A procedure that made it possible for group members to bring gains and losses together in the same company without the need to actually transfer assets within the group before a sale to a third party was first introduced for disposals made on or after 1 April 2000. For gains or losses that accrue before 21 July 2009 there are two major distinctions from the current provision -

Firstly, the provision was more limited in scope. An election under TCGA92/S171A(2) could only be made where an asset is disposed of to a third party who is not a group member, referred to as company C. It could not be made unless C acquired an asset. Examples of the types of chargeable gains and allowable losses that could not be moved are set out in CG45356 above.

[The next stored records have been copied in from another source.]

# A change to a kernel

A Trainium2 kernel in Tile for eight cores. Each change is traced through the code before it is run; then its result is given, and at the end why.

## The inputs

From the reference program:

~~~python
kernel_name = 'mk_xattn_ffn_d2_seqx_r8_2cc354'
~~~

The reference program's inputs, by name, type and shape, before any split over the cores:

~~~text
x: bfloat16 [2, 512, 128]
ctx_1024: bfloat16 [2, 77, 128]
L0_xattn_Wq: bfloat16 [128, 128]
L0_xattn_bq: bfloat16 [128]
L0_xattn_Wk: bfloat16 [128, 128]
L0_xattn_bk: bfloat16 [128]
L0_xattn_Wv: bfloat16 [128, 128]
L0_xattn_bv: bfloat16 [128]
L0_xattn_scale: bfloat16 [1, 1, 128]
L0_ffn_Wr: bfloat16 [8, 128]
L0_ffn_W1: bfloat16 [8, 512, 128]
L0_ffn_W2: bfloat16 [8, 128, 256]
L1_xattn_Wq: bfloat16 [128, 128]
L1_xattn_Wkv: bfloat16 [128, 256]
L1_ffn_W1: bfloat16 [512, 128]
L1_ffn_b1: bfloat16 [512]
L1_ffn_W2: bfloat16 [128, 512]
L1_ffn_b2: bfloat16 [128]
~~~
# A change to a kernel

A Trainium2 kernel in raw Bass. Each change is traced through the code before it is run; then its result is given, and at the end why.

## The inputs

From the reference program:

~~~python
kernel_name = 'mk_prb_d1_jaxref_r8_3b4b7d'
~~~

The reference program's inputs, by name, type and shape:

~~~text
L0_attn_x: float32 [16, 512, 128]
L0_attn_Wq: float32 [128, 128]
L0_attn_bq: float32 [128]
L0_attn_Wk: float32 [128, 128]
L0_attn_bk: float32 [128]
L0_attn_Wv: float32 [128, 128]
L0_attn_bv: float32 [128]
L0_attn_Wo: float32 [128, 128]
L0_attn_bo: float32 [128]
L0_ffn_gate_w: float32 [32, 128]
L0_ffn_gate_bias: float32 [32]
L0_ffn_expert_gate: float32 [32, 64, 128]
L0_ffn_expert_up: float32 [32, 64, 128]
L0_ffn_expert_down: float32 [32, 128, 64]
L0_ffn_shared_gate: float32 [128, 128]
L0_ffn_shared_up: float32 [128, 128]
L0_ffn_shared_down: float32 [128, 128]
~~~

Secondly, the effect of an election. This was to treat the asset as being transferred from A to B immediately before the disposal to C and to treat company B as having made the disposal to C. The disposal from A to B is treated as being within TCGA1992/S171(1) and it is a condition for making an election that that provision would have applied no gain/no loss treatment to a real disposal from A to B.

If an asset is deemed to have been transferred from company A to company B under a TCGA1992/S171A election, the consequences are identical to those that would follow if an actual transfer were made before the disposal outside the group to C. So B can set other reliefs, such as surplus management expenses brought forward, against the deemed gain exactly as it could if the transfer from A had actually taken place.

An election could be made to deem to transfer part of an asset from A to B. Multiple elections were also possible, enabling fractions of an asset to be deemed to be transferred to several different group members, provided the conditions for an election were fulfilled for each election.

Where an election has been made, the gain or loss on a disposal that is treated as accruing to Company B may be adjusted under TCGA1992/S49 (CG14816) as extended by ESC D13 (CG14826) to reflect payments to C by A under warranties or indemnities.

If any payment passes between A and B in connection with an election under TCGA92/S171A(2), it is not taken into account in computing the profits or losses of either company for corporation tax purposes (TCGA92/S171A (5)).

The election has effect for the purposes of corporation tax on chargeable gains only. For all other tax purposes, the disposal is made by A.